Janssen’s new single-tablet regimen, Symtuza, has been approved by the European Commission and has moved one step closer to approval by the U.S. Food and Drug Administration. To date, it is the only once-daily combination regimen that uses the protease inhibitor darunavir (Prezista) as the primary ingredient.
In addition to darunavir, Symtuza contains emtricitabine and tenofovir alafenamide (both reverse transcriptase inhibitors) as well as the booster cobicistat. This combination capitalizes on the high genetic barrier to resistance that darunavir offers while avoiding the negative kidney and bone density impacts of tenofovir disoproxil fumarate.

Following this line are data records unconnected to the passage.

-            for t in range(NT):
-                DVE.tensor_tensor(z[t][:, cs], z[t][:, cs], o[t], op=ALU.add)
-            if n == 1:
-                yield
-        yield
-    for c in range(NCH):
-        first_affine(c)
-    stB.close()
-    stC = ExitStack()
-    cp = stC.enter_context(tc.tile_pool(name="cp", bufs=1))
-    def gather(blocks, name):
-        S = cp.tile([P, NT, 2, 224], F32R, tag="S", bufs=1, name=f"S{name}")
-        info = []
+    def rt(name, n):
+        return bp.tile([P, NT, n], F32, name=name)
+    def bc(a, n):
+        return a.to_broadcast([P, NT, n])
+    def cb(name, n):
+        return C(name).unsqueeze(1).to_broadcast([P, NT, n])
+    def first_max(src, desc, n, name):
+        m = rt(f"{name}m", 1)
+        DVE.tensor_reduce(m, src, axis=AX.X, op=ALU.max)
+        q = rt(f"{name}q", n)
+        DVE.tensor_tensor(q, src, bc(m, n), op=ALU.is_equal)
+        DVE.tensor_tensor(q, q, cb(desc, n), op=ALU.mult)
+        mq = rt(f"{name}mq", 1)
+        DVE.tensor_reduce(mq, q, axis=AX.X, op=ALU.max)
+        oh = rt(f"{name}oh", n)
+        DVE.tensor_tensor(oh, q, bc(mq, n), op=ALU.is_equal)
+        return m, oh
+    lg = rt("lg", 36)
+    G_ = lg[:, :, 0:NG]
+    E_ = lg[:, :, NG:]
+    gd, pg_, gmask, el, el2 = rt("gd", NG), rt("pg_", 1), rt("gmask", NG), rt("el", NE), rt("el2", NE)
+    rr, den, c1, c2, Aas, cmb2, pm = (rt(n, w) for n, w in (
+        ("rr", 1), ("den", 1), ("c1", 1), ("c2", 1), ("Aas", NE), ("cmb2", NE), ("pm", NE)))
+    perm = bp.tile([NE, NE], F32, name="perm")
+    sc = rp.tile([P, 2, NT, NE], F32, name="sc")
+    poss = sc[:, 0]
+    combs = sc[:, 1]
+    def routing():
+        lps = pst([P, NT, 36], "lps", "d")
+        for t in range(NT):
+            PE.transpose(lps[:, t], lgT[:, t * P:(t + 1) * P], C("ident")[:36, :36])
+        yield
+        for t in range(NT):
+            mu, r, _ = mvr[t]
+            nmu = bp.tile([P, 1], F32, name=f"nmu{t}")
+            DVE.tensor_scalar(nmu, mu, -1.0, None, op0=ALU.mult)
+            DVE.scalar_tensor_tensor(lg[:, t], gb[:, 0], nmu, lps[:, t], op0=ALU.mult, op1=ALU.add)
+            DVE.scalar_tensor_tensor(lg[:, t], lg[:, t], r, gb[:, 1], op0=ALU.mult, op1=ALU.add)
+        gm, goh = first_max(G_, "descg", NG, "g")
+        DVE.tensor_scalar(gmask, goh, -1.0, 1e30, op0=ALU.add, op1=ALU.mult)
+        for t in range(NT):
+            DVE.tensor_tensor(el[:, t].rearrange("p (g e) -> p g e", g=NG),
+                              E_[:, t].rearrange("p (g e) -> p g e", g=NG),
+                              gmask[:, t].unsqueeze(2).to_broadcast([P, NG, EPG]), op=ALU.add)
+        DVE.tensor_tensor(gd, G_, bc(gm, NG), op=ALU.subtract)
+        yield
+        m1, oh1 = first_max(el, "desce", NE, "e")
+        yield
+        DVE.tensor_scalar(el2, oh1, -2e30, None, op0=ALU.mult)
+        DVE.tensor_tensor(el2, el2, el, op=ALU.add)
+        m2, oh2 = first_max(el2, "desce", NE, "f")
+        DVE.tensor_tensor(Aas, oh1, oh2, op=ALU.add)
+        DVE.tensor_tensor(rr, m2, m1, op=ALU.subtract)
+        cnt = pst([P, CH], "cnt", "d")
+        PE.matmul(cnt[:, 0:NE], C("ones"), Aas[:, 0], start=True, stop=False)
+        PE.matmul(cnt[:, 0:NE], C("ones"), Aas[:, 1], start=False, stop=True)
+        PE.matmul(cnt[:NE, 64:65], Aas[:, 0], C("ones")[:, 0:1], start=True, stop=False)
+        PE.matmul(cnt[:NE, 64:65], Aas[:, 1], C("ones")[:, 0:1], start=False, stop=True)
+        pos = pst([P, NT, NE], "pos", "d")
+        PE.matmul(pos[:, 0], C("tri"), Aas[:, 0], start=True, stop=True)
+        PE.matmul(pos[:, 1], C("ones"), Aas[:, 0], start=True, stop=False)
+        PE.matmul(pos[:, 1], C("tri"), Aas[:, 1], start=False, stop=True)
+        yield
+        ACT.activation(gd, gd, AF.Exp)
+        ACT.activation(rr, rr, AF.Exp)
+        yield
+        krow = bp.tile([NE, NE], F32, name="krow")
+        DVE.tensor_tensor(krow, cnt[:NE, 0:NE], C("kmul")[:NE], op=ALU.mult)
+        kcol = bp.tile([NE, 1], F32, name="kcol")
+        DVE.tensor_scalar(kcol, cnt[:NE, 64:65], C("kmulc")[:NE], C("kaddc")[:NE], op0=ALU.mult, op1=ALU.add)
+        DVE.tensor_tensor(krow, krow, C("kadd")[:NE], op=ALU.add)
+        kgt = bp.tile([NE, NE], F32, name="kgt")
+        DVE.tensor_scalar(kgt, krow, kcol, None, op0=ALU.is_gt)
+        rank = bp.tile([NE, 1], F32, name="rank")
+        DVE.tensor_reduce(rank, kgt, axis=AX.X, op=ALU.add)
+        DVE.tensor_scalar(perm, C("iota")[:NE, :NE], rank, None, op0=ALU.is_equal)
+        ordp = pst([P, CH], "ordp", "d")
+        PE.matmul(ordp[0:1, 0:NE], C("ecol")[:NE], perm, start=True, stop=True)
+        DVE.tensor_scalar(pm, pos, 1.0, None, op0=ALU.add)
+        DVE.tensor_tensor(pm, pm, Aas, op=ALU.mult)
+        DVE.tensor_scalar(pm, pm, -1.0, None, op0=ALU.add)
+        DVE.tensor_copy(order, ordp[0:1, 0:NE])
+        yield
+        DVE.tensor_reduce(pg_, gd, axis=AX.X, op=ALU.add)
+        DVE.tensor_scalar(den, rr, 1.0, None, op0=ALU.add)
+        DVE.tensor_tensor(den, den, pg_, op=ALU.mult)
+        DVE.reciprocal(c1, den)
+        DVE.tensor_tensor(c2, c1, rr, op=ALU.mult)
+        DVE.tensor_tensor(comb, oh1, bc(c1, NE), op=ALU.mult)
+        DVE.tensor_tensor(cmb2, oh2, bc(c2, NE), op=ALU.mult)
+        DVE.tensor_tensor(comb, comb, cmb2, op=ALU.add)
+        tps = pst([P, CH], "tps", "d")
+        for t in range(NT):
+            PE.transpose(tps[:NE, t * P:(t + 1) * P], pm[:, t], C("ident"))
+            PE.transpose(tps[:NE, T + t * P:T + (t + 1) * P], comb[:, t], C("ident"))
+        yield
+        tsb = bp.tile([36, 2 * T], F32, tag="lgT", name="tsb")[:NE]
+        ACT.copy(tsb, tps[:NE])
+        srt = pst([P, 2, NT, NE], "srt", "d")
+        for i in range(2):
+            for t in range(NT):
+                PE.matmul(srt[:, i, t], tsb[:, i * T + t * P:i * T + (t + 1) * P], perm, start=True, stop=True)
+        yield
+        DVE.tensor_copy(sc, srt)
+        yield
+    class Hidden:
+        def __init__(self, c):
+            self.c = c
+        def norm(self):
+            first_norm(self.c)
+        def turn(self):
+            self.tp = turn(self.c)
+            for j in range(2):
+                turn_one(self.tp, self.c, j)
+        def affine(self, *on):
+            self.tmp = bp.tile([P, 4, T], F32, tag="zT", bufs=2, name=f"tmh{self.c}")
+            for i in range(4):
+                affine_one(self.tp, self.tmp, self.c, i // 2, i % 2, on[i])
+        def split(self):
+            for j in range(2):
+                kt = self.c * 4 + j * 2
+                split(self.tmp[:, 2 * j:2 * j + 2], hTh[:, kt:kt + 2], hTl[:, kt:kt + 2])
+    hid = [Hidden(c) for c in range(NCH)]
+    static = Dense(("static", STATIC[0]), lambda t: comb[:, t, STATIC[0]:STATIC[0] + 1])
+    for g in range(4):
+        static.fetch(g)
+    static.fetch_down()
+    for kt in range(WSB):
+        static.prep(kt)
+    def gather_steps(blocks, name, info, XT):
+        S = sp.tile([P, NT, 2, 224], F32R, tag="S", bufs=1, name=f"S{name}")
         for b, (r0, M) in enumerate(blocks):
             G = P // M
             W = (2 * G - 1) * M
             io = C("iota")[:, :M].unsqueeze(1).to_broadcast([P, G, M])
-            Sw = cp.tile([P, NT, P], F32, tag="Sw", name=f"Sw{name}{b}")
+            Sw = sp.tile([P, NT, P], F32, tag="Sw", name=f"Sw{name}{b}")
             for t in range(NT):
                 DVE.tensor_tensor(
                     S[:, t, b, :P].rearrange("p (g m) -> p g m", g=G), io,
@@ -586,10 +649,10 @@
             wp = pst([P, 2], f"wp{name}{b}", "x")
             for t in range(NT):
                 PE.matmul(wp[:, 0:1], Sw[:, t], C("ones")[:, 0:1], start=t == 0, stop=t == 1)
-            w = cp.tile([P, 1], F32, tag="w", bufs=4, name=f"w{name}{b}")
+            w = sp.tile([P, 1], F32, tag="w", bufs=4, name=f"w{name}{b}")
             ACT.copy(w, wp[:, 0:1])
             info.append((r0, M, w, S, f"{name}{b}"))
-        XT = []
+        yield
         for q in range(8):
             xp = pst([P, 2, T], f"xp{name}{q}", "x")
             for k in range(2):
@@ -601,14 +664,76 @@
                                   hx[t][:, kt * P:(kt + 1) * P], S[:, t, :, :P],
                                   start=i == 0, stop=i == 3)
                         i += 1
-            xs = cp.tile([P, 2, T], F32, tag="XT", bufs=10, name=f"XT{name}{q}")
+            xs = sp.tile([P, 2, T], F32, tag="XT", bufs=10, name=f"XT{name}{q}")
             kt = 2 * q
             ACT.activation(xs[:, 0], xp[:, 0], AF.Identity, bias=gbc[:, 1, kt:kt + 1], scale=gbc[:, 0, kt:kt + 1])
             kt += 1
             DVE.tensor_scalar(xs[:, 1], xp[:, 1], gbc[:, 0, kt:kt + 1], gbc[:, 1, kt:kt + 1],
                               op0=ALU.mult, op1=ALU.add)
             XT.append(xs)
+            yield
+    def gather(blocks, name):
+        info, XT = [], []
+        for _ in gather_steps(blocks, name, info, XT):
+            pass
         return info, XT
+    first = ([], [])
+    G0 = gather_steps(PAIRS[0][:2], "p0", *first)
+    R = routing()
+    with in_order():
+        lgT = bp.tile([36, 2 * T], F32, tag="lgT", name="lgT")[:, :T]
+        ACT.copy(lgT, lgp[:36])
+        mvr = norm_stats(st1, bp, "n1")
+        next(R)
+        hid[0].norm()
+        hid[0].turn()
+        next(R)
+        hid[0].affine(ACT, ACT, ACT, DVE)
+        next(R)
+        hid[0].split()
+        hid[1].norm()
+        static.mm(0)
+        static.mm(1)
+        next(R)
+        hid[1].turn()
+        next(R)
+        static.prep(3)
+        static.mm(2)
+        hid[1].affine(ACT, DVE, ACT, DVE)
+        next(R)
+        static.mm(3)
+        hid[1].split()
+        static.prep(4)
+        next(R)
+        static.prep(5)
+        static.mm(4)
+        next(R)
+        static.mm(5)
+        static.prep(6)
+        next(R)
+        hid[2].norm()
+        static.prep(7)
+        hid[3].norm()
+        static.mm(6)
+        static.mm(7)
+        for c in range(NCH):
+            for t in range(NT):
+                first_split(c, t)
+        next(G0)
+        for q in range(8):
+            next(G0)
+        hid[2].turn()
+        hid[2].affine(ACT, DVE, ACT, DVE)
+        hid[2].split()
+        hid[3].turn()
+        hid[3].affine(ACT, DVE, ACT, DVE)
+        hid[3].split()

“A darunavir-based [regimen] represents a significant evolution in treatment options for HIV patients,” Jean-Michel Molina, a professor of infectious diseases at the University of Paris Diderot, France, and head of the infectious diseases department at the Saint-Louis Hospital in Paris, told reporters. “This is a true advancement in helping patients achieve an undetectable viral load and improving quality of life.”

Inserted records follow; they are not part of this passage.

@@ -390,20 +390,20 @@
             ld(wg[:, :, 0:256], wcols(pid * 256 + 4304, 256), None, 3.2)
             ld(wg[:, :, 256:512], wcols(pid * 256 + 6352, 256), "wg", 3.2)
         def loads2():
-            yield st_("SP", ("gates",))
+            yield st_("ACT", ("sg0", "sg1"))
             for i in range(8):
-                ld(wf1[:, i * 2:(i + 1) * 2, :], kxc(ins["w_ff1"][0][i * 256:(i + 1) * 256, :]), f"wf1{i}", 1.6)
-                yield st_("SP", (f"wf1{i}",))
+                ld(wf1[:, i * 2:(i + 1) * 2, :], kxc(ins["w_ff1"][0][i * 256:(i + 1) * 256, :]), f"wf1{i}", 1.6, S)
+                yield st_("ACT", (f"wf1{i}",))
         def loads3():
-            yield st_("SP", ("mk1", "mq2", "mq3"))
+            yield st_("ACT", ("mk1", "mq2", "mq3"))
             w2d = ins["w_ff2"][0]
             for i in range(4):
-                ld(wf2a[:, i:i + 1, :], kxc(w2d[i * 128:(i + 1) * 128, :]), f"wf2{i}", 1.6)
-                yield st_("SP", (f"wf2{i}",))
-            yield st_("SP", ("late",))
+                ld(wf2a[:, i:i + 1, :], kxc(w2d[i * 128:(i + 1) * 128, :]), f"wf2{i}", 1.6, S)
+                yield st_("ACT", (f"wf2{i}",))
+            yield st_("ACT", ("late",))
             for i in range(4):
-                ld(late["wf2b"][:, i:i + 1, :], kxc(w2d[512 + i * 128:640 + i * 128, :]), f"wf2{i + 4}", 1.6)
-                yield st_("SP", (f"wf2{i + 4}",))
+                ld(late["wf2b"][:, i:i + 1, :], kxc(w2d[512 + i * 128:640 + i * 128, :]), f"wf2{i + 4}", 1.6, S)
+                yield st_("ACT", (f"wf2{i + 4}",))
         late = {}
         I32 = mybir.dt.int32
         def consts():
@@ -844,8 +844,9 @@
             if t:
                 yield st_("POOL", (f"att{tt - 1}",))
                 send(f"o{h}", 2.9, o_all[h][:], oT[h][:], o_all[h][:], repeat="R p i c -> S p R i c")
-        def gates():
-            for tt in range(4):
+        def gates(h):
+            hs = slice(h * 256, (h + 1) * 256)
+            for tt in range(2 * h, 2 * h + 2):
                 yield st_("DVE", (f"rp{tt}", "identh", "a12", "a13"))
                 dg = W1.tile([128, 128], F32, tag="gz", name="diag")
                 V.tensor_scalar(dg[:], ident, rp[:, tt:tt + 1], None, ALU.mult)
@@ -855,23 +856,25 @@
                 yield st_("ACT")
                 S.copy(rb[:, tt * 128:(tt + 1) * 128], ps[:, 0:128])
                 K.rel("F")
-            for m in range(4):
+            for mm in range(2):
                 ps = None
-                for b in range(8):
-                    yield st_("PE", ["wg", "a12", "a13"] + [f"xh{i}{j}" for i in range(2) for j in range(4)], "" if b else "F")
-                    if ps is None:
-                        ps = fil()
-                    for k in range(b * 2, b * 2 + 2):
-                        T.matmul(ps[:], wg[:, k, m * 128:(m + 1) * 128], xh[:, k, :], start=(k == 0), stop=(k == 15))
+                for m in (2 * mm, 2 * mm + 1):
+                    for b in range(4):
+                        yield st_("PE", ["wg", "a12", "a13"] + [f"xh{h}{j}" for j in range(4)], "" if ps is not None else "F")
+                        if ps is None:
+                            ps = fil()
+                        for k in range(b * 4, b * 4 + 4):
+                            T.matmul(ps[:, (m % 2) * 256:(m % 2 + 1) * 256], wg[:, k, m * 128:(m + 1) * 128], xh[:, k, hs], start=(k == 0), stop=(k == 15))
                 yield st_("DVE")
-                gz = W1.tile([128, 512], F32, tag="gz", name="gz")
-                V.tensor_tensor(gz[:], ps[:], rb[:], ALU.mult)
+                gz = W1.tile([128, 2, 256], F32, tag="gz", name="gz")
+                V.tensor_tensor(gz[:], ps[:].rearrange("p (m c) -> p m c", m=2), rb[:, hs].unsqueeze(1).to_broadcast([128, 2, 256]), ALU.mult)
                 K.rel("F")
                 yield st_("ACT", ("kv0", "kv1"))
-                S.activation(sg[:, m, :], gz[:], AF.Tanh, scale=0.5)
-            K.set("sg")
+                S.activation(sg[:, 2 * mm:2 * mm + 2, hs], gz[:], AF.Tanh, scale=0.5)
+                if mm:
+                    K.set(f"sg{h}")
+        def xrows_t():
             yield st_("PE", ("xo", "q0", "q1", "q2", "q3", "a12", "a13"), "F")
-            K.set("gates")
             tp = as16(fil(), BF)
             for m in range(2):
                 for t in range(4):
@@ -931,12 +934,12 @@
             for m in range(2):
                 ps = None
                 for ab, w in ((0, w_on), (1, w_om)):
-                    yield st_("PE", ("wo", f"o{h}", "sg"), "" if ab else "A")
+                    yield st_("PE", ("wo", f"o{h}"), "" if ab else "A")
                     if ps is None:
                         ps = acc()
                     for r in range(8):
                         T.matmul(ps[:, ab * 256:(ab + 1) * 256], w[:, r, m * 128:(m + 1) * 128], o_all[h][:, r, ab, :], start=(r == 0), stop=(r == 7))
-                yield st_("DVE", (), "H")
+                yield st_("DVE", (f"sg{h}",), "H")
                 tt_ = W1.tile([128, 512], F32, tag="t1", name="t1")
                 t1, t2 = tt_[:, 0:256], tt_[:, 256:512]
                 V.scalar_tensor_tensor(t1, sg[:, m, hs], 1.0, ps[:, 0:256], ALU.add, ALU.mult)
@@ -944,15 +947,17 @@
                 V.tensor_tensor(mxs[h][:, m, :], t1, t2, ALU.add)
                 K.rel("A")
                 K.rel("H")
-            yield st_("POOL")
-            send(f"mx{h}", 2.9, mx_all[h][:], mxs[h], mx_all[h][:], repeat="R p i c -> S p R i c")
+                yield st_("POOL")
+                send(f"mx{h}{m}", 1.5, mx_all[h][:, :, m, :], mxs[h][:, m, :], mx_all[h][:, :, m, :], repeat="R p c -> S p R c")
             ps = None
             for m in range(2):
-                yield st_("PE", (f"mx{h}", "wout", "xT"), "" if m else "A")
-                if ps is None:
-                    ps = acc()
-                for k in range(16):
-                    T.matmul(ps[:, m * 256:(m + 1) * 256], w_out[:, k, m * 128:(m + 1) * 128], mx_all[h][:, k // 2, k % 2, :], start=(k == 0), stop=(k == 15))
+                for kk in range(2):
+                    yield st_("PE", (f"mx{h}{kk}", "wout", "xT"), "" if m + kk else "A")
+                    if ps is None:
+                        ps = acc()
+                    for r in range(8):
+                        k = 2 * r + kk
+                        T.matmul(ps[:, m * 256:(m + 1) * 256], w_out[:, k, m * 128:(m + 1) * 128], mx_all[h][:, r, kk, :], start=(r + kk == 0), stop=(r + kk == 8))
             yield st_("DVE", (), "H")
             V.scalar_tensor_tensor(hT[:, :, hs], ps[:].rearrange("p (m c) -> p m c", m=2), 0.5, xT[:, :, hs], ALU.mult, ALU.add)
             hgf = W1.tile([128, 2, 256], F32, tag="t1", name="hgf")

The EU commission’s decision was based on positive Phase 3 findings showing that those who switched to Symtuza remained virally suppressed. Those findings were reiterated at the 16th European AIDS Conference in Milan, Italy, where Chloe Orkin of the Royal London Hospital confirmed that research showed Symtuza is just as effective as another multi-pill combination in previously untreated people with HIV.
The study recruited 725 participants in Europe and North America, predominantly male (88 percent) and white (83 percent). After 48 weeks of treatment, 91.4 percent of those receiving Symtuza had viral loads below 50 copies/ml, compared to 88.4 percent of the control group. Virologic failure occurred in 4.4 percent of the Symtuza group compared to 3.3 percent of the control group. No participant experiencing virological rebound developed resistance to darunavir or tenofovir; but one developed resistance to emtricitabine.

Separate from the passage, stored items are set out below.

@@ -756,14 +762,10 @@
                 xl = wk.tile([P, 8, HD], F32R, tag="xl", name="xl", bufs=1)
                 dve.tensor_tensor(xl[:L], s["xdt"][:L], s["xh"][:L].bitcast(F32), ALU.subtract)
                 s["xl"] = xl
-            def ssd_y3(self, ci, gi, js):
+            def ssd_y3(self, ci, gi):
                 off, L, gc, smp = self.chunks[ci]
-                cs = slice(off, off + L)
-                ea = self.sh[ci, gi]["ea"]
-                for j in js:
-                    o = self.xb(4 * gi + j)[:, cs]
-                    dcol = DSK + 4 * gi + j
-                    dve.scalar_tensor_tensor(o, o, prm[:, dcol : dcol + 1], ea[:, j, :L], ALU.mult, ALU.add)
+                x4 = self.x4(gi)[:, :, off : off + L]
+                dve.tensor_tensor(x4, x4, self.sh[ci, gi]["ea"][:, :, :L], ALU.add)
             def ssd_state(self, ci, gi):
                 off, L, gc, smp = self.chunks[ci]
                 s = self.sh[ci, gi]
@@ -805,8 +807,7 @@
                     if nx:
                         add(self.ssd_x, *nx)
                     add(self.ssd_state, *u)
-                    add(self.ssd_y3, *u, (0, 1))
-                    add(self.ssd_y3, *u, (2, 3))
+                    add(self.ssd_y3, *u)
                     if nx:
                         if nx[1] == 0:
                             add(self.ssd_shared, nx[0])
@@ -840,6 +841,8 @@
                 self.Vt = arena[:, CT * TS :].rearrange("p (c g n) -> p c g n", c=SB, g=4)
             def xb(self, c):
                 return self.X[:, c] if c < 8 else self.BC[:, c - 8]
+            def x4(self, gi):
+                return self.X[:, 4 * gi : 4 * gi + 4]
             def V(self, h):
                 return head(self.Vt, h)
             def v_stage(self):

Discontinuations due to adverse reactions occurred less frequently in the Symtuza group (only 1.9 percent versus 4.4 percent in the control group) although the incidence of serious adverse events was similar in both groups. The most common adverse events were diarrhea, rash, and nausea.
With darunavir now available in a single pill combinatiom, more people will be able to reduce what Molina called “the pill burden,” giving HIV-positive people “greater freedom and flexibility, and through this we may also improve treatment adherence.”
Adherence is particularly important in reaching and maintaining undetectable viral loads as well as keeping drug resistance at bay. As of press time, an application for U.S. approval of Symtuza is currently with the FDA.